Turning land into valuable property is neither magic nor easy. The people who manage development on behalf of investors must have several skills to achieve asset growth.

The nature of property funds - particularly how investors expect less volatility than in the financial exchanges, plus tax advantages and a good return on the investment - places certain requirements on the managers of those funds. After all, there are several other ways to invest in real estate. Property fund managers are key to making this work for the type of investor who finds developing what is typically raw land into housing or commercial property attractive.

The alternative of course is either a very short or very long-term investment. Specifically, those include real estate investment trusts (REITs), which can be traded minute by minute on the public exchanges, or owning a piece of land that appreciates over years and even decades. This latter category is how many a Briton builds personal assets with their homes or property that is purchased to-let. Each offers advantages and disadvantages.

In between - the proverbial Goldilocks' "just right" venture for people with £10,000 or more to invest - is when a group of investors buys land that can be granted a planning authority change from a lesser-return use such as agriculture to a residential or commercial property. The value increase can be as high as a multiple of ten per hectare. Of course that involves several steps that the fund managers perform for the investor, which include:

Identification of a useful site - It’s both a science and an art to find unused land that is situated appropriately for establishing new homes. Fund managers understand the variables (relative proximity of employers, the existing infrastructure, community approval, etc.) as well as the physical characteristics of the land itself.

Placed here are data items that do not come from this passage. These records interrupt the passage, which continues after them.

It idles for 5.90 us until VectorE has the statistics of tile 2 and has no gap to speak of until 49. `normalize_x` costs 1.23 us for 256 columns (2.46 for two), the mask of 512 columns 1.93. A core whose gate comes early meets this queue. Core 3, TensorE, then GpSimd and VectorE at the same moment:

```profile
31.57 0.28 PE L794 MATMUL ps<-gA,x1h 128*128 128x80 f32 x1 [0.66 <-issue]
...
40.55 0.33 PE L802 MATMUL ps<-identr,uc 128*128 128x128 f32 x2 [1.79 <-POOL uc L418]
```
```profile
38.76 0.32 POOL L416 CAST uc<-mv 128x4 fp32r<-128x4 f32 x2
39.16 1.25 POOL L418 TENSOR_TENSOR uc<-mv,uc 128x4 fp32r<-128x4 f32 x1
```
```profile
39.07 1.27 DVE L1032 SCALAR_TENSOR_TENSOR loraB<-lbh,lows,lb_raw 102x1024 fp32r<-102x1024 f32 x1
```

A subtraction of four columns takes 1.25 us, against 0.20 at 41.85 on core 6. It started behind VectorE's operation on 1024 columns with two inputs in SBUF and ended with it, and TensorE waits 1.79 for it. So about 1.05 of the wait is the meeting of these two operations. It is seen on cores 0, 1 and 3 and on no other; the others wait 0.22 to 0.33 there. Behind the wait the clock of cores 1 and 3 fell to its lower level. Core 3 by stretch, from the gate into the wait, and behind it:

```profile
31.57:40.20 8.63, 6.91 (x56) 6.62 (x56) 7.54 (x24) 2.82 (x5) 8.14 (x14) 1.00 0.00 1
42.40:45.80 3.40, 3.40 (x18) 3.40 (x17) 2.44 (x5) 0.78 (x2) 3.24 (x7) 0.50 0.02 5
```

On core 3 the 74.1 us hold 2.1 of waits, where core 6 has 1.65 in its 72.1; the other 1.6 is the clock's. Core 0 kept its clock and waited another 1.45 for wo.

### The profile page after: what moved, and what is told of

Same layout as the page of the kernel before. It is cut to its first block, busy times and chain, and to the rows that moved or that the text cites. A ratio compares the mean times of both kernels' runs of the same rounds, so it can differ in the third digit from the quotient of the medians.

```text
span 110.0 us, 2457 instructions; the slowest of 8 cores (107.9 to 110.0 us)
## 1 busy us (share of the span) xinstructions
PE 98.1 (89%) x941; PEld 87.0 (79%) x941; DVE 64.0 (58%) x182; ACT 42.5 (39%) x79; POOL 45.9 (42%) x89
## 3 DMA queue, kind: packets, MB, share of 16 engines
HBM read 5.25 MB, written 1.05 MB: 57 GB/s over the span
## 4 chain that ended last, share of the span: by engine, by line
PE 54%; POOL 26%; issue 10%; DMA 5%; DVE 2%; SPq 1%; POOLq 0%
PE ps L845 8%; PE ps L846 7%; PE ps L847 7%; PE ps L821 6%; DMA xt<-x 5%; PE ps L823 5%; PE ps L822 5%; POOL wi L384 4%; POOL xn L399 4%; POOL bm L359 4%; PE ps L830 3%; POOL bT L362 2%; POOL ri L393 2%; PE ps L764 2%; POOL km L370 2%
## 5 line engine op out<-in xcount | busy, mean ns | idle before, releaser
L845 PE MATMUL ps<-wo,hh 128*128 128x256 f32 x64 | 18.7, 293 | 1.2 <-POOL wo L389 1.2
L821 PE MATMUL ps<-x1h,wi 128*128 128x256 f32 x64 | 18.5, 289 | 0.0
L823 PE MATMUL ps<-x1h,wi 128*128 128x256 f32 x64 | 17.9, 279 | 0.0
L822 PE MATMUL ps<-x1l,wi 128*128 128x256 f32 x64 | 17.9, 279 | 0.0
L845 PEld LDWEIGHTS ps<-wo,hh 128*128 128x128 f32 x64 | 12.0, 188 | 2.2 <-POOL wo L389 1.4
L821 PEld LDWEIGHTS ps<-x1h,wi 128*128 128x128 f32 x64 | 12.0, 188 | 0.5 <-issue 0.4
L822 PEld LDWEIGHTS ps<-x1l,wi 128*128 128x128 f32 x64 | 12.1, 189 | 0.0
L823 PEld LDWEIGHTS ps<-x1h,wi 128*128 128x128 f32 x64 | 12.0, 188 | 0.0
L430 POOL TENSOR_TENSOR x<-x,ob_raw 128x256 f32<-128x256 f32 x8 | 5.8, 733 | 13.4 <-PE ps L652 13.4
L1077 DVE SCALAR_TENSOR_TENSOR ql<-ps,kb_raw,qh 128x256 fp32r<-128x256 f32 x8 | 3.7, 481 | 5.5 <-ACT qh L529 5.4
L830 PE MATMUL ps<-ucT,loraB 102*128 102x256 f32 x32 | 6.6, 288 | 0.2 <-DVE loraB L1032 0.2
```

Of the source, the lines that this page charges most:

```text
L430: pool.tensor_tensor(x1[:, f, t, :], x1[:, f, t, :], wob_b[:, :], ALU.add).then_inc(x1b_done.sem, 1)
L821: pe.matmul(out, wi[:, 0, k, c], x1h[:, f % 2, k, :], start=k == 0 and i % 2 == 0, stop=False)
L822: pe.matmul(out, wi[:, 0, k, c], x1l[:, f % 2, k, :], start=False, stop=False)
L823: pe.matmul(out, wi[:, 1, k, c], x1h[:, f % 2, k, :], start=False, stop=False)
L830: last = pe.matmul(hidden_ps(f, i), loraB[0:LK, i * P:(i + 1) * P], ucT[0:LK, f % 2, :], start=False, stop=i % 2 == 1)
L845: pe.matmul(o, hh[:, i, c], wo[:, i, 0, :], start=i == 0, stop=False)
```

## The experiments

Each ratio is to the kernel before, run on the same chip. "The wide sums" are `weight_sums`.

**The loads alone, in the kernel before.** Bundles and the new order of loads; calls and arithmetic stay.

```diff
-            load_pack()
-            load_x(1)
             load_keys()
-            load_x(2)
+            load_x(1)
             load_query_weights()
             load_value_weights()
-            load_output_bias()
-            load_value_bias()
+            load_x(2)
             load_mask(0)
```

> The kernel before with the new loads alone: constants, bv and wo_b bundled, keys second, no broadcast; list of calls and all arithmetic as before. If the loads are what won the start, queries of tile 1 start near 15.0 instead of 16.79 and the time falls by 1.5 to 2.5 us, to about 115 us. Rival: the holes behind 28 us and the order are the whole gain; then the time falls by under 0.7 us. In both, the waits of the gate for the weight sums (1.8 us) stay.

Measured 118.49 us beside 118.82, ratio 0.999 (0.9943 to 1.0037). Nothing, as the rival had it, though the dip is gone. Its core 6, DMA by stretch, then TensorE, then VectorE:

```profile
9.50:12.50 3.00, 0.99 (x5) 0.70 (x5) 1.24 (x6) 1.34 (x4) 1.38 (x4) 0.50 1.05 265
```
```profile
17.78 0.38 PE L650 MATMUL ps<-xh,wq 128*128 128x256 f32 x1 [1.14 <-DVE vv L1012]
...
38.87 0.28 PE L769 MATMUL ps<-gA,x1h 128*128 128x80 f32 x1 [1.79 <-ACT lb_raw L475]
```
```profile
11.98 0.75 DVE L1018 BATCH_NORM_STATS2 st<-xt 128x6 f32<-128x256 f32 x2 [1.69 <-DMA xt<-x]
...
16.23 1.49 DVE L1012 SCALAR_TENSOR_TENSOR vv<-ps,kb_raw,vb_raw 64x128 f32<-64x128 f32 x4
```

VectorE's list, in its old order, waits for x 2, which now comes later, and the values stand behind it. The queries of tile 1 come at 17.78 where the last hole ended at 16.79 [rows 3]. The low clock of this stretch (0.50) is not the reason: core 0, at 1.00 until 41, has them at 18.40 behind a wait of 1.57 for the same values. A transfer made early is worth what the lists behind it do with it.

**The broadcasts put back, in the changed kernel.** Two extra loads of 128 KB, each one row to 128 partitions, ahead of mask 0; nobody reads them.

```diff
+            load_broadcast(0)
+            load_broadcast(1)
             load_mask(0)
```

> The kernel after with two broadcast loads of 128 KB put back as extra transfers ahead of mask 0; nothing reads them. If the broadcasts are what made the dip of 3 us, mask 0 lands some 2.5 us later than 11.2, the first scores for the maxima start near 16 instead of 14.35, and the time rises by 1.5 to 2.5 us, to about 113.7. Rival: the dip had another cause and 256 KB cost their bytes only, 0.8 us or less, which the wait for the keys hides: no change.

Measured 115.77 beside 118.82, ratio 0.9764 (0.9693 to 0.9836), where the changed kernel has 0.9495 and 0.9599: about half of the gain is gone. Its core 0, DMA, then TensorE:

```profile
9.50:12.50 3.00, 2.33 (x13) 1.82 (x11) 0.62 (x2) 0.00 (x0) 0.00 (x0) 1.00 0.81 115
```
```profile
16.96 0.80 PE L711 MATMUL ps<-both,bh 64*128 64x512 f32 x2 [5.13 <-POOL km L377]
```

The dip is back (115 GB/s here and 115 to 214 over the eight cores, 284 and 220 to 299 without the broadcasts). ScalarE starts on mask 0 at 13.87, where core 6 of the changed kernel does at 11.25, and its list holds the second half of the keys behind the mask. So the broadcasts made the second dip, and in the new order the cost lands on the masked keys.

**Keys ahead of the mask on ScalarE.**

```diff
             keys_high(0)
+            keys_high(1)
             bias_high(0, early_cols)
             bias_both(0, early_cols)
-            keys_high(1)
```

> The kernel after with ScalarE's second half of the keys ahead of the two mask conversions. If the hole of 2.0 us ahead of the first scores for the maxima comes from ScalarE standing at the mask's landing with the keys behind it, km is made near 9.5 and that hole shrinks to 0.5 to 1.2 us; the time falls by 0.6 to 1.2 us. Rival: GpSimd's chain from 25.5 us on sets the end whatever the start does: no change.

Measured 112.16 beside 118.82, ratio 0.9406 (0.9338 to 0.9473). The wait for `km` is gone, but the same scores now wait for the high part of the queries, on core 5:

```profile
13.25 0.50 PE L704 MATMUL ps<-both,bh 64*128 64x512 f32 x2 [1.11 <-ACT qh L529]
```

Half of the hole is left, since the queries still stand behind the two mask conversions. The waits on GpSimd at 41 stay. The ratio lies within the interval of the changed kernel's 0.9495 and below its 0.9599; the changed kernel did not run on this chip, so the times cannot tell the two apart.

Negotiation of the site purchase - One or several owners may hold the tract that looks ripe for development. They or their agents or estates may present a challenging negotiation on price, which a skilled set of fund managers are able to accomplish.

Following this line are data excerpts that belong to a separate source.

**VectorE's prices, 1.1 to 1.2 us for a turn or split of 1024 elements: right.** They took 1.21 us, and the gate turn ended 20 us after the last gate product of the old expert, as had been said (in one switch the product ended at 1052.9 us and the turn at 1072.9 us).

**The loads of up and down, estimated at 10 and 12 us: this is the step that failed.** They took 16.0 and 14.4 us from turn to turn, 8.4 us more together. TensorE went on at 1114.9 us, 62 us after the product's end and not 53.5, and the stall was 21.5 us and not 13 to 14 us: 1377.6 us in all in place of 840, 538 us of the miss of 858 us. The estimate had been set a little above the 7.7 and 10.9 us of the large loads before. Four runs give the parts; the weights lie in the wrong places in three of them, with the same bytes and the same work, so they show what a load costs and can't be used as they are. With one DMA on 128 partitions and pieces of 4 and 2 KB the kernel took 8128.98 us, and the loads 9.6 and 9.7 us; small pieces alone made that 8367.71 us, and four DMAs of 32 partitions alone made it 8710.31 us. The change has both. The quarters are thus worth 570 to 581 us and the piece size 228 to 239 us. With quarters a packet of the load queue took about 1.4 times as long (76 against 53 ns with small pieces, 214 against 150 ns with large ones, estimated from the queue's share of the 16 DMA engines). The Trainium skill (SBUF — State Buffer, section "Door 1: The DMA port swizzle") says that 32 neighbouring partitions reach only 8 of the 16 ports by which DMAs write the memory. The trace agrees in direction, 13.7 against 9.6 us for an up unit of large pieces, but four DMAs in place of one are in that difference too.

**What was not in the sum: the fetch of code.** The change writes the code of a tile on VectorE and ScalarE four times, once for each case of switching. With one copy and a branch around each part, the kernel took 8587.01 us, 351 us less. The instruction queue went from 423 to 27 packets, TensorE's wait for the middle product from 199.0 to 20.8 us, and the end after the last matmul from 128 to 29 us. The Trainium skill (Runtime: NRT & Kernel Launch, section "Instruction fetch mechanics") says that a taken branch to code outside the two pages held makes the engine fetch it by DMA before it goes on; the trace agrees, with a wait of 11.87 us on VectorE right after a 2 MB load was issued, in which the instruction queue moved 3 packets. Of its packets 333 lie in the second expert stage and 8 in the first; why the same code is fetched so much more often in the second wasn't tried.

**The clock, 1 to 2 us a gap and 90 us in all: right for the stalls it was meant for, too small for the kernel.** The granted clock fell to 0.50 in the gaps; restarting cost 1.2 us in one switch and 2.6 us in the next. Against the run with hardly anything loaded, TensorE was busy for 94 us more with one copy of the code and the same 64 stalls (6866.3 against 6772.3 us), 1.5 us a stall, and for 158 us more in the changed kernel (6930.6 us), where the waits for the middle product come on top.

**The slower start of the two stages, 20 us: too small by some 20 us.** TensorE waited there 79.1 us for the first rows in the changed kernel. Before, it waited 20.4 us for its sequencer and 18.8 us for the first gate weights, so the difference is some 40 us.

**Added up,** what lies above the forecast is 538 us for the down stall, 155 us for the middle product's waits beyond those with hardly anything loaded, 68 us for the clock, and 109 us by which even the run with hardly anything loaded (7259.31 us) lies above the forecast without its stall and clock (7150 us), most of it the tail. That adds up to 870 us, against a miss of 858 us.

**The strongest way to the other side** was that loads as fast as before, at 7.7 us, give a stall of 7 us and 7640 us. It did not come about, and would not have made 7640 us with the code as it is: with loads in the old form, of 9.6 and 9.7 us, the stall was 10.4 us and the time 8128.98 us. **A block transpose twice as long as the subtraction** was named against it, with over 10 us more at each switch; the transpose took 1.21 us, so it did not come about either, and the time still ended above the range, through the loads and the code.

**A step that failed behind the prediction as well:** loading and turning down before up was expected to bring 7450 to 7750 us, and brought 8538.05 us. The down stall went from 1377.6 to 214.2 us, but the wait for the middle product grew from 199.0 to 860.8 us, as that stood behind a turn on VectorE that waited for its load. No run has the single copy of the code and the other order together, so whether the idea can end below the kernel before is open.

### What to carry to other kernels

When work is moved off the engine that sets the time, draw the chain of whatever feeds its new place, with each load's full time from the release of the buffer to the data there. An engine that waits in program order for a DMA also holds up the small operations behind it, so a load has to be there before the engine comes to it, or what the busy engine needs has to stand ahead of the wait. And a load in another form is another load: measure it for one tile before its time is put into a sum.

Achieving planning authority approval - This is one of the most critical components of the process. UK policies favour local decision-making, such that the needs of businesses and the existing community take greater precedence over distant regional planners. National mandates to encourage housing growth generically compel local authorities to find ways to add to house inventories.

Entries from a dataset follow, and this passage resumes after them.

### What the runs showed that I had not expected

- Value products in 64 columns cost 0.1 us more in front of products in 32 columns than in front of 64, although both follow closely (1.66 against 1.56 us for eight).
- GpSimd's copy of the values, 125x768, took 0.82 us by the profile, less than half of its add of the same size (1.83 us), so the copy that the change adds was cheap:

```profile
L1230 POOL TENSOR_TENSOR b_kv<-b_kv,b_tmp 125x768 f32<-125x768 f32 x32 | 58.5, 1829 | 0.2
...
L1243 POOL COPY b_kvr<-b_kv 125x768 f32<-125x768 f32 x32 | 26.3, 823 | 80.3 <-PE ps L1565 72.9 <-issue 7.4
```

Development of infrastructure - Streets and utilities generally have to be installed into a development to make it sellable. A home building development may also place a greater burden on municipal services (government, schools, hospitals, etc.) such that a community infrastructure levy could well be incorporated into the cost structure. All of this involves fund manager negotiations.

Building, or sale to homebuilders - The biggest asset growth comes when the property is constructed, of course. A fund may oversee this process as well, however a quicker, lesser return on investment can be realised by selling lots to homebuilders. (This bifurcation of responsibilities between original investors and homeowners has become the norm in recent years.)

The smart investor should quiz a joint venture investment partnership about how they approach each of these tasks. What the firm can demonstrate from returns on past projects is of course a key consideration. But the investor should engage a neutral third party, an independent financial advisor, to examine the specific investment and its appropriateness to the investor’s own wealth development portfolio.